Miscellaneous State Races
My Assemblyman, Mark Leno, has done a way better job in Sacramento than I hoped for. This sometimes happens when we send what we see here as a centrist to the state capitol; they become the effective left of the Democrats. He is unopposed.

Prop. 82: Mandatory Pre-School: I voted for it, but I am not entirely happy about it. Because we’ve made raising enough in taxes to pay the state’s bills almost impossible, we keep using Mickey Mouse funding mechanisms to attain good ends. We are soaking the very wealthy for this one and that is fine with me — but someday we have to fix the real problem, to allow the government to plan, budget and tax rationally.

State Constitutional Offices
Attorney General: I have argued often that who fills this office is one of the most important choices Californians make. That person gets to define what the ballot title will be on all these initiatives we constantly vote on (instead of having a functioning government). So I wished very much I had an appealing Democratic choice to vote for. But I didn’t. I went with Jerry Brown, knowing that I’ll probably regret electing him someday. Jerry was a strange, wishy-washy governor, making some great appointments but swaying with breeze on the crucial tax limitation measures that began to plague us during his term in office. He might have made a fun Senator — I wanted to see him as Senator Moonbeam and was sorry he was beaten for the office in 1982. His rebirth as Mayor of Oakland since 1998 has not been a triumph of progressivism — the guy’s idea of brave innovation was to launch a military academy for the city’s failing public schools.

Unfortunately, Brown’s opponent, LA prsecutor Rocky Delgadillo, is running as a law enforcement hawk who doesn’t worry about civil liberties. This is not the year for that attitude. I took Brown, holding my nose.

Secretary of State: this one was easy. Deborah Bowen cares about making sure that California voting machines create an auditable paper trail. Computer voting systems could be a great innovation, but anyone who has actually seen how local departments of elections muddle through can’t be comfortable unless very strong controls and auditing provisions are in force. Bowen understands that.

Lieutenant Governor: I voted for Jackie Speier.
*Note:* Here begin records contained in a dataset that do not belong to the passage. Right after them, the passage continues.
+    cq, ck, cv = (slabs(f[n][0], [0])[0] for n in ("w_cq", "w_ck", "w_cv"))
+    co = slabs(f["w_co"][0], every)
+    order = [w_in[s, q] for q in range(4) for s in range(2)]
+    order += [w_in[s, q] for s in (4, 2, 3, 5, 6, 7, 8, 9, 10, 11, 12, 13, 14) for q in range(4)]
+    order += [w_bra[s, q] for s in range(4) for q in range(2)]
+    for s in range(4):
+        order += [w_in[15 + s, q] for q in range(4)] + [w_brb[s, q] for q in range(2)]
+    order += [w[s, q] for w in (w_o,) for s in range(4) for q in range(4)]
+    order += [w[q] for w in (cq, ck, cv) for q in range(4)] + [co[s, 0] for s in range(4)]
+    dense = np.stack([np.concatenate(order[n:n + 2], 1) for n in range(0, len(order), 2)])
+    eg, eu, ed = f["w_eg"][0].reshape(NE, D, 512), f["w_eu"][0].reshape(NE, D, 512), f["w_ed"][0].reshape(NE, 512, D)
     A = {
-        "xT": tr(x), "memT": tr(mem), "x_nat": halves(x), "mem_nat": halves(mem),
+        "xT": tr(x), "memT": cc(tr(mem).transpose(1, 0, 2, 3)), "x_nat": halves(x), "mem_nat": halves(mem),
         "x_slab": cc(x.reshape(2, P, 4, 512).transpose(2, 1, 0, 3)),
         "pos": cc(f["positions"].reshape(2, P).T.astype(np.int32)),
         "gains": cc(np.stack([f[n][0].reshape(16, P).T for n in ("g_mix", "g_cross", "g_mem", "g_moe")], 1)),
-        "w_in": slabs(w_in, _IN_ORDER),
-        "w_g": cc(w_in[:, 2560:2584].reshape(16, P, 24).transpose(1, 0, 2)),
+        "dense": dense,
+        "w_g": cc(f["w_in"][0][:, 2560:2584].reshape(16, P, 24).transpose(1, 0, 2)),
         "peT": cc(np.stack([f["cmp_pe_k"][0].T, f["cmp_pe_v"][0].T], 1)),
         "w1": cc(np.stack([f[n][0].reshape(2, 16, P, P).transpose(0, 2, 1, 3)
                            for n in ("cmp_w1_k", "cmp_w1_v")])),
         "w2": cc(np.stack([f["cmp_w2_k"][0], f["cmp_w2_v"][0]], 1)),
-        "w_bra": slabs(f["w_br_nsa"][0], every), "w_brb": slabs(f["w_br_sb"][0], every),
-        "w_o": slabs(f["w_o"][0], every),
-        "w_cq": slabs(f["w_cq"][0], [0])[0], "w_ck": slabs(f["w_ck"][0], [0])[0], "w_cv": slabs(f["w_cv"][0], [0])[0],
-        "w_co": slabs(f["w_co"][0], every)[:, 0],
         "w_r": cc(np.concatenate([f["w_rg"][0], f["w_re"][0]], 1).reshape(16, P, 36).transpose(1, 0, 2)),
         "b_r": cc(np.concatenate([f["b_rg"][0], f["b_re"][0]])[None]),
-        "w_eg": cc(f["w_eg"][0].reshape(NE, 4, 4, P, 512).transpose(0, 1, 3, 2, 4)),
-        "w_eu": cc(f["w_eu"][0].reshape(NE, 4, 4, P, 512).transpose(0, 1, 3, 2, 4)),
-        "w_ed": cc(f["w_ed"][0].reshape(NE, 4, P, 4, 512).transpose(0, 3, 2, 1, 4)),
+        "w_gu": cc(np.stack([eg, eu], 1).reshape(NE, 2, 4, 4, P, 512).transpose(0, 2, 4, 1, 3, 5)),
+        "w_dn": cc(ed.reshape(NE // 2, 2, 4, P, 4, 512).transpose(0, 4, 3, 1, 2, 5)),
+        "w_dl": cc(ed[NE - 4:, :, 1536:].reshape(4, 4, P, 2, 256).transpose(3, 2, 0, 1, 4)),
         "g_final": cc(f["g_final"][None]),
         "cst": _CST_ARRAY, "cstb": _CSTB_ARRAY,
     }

She has made a real effort to win consumer privacy protections for financial information through state law (rules now endangered by national Congressional Republicans).

Governor: I would dearly love to defeat Gov. Arnold in the fall — after all, I spent most of last year working to give him trouble. But I don’t believe either Steve Westly or Phil Angelides has what it will take to overcome his star power. They just aren’t very interesting. Unfortunately, in the top ranks of California’s rather comfortable Democratic party, we don’t do charisma. The unlamented Gray Davis won office twice by being the lesser evil. He demonstrated the weakness of this approach by falling in the recall; lesser evils don’t create any friends who fight for them in tough times. Angelides and Westly also just don’t light up a room with any kind of vision.
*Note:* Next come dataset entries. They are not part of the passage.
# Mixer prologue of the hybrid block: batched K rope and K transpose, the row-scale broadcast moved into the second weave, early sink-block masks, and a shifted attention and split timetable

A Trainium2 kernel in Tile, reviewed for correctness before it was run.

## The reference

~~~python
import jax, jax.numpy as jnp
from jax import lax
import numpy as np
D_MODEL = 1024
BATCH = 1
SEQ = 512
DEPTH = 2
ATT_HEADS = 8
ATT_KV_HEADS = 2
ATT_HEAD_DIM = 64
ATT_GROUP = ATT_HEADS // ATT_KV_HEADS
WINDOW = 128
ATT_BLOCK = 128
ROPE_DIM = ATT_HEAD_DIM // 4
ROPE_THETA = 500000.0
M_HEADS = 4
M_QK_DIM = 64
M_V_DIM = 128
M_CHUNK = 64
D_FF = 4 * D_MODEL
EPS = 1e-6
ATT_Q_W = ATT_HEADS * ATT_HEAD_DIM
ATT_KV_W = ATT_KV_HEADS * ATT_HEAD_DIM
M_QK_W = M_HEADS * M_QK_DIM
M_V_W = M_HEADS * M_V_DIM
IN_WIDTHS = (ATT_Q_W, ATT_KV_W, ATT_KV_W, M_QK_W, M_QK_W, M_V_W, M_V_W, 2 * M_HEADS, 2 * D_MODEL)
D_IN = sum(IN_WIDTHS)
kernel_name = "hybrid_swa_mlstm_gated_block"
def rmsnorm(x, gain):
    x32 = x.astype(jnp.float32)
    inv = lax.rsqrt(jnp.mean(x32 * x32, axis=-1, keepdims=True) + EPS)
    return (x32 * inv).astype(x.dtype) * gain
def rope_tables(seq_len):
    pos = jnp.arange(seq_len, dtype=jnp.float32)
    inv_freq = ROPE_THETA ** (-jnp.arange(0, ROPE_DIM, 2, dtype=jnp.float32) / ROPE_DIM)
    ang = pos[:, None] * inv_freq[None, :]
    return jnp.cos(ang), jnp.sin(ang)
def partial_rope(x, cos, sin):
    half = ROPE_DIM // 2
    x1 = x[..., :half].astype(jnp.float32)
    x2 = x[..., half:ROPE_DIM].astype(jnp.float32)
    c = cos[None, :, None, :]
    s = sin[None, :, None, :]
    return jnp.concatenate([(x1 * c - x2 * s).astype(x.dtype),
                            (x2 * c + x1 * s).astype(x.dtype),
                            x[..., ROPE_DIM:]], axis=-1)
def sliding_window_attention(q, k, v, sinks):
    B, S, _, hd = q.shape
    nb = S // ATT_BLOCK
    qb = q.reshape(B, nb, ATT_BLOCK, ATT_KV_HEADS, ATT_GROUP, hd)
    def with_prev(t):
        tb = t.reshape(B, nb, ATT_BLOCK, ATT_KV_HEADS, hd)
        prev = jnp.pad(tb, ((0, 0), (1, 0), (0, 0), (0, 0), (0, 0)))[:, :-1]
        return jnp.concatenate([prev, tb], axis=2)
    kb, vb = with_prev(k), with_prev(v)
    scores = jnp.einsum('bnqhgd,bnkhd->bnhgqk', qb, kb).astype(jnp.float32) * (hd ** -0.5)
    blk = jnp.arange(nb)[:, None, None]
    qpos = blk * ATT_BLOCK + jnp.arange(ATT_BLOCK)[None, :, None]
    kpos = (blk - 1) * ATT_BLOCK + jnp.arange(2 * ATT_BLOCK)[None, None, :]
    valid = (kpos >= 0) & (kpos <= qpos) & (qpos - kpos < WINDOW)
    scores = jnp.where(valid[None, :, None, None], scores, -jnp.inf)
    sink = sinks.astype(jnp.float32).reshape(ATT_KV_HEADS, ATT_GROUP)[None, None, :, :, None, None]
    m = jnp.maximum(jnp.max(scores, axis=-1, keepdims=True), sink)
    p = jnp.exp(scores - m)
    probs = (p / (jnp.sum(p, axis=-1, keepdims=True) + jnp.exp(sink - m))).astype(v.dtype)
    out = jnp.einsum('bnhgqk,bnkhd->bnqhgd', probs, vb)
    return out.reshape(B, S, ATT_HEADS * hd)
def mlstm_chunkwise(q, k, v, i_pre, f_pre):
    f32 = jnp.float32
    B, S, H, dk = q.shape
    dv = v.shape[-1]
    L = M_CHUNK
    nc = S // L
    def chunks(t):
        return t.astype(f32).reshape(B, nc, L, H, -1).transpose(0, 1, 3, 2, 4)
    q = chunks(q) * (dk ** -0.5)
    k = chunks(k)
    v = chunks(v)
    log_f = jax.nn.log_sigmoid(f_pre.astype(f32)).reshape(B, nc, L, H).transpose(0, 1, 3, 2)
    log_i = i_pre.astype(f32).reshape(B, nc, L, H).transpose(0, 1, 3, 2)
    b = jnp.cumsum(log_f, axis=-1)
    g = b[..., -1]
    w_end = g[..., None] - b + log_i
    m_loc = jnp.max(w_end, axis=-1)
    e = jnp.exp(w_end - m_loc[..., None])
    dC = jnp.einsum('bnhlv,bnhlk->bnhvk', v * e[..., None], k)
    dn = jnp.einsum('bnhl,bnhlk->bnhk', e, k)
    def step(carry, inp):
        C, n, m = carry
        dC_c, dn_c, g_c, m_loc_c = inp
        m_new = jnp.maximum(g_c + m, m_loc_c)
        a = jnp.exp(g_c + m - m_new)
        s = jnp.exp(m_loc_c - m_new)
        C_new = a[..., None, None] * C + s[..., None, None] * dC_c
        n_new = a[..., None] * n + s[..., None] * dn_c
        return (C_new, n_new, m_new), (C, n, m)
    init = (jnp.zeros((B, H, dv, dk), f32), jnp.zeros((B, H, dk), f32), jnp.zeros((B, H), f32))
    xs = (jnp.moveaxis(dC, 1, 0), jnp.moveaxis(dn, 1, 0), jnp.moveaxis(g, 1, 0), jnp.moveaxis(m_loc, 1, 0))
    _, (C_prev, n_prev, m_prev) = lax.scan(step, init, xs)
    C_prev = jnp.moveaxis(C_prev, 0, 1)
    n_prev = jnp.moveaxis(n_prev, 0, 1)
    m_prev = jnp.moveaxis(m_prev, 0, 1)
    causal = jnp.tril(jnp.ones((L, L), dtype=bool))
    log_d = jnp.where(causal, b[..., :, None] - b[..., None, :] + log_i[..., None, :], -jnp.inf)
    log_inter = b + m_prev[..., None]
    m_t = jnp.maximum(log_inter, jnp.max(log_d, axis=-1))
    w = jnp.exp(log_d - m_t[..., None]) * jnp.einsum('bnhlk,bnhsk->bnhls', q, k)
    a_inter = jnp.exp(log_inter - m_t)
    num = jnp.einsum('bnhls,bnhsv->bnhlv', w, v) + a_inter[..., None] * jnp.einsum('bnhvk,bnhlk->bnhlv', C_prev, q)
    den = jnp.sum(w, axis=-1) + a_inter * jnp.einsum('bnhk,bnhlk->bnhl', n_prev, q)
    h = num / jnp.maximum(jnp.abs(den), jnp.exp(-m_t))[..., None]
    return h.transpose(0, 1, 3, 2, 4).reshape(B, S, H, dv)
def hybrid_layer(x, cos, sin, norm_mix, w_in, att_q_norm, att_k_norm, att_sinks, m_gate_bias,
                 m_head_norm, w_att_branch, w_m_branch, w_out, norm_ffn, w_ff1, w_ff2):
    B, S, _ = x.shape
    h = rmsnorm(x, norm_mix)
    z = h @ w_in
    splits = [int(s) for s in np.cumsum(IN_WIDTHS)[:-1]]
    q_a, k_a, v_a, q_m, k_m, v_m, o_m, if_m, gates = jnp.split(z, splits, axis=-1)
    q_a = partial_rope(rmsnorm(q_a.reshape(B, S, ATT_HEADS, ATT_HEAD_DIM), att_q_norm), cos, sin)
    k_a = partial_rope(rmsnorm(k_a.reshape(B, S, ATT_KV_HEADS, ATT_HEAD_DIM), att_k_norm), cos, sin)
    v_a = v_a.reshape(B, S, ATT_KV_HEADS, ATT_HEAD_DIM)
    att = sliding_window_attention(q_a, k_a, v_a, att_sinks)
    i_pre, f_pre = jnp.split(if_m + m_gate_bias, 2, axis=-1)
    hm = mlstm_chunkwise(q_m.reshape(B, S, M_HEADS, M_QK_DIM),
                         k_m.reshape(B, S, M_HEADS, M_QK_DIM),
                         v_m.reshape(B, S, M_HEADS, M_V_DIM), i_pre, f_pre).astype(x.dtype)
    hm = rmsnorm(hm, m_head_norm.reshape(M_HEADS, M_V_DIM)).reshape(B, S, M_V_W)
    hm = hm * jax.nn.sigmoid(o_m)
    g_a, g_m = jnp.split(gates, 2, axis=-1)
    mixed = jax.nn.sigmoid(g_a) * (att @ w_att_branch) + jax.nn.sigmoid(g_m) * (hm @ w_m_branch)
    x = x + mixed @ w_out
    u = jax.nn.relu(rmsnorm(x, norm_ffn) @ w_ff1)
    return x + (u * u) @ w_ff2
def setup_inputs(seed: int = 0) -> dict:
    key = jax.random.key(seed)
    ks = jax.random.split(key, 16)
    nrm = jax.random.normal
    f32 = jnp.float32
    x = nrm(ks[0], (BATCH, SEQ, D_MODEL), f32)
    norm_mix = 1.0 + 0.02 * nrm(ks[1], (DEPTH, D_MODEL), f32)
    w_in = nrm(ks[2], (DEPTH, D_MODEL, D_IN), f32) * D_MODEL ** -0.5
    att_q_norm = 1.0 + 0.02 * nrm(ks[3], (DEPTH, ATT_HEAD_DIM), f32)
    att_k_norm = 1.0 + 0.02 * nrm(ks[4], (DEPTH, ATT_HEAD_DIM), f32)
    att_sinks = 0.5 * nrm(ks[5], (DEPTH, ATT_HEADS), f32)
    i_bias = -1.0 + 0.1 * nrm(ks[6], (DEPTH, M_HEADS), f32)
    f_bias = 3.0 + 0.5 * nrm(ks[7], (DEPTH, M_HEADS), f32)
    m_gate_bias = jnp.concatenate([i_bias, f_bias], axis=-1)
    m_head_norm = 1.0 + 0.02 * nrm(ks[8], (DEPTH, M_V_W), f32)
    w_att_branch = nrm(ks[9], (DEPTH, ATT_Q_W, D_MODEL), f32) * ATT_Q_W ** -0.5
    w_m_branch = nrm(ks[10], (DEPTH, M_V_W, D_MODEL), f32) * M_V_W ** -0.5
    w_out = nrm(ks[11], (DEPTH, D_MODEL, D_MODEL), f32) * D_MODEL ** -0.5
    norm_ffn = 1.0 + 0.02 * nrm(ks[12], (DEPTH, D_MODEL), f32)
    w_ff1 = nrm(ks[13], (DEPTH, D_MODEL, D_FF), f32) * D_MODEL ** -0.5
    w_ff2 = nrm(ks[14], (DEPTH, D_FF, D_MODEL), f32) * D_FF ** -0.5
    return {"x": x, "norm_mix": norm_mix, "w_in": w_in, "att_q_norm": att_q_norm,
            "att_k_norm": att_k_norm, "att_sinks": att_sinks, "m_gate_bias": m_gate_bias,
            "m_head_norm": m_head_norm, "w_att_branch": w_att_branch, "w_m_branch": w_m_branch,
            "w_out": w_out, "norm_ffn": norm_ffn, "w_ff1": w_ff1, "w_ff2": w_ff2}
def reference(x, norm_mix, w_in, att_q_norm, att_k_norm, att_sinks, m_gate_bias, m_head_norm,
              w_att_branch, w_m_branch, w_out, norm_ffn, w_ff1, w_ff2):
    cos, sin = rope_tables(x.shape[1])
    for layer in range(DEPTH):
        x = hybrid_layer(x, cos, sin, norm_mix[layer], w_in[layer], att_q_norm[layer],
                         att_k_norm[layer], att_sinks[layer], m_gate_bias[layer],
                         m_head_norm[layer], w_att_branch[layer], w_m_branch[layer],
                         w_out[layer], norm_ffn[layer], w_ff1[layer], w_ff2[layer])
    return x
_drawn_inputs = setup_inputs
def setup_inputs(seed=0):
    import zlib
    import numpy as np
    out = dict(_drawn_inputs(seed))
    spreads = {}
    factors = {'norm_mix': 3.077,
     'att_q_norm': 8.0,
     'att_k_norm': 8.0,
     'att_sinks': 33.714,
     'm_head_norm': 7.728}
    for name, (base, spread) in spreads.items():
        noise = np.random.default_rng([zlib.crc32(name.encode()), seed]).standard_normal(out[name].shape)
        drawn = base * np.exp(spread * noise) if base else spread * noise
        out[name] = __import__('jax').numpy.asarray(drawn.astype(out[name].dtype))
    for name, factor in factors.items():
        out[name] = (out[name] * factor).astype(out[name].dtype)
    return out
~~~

Since I don’t think either of these guys is more electable than the other, my vote for a gubernatorial candidate became a free vote: I could simply pick the one who came closer to me ideologically. That wasn’t hard. Angelides got the nod because, with baby steps, he is willing to approach the need to raise someone’s taxes, if only the richest Californians. Our refusal to tax is undermining the ability of California government of govern. The guy who edges toward reality on taxes gets my vote.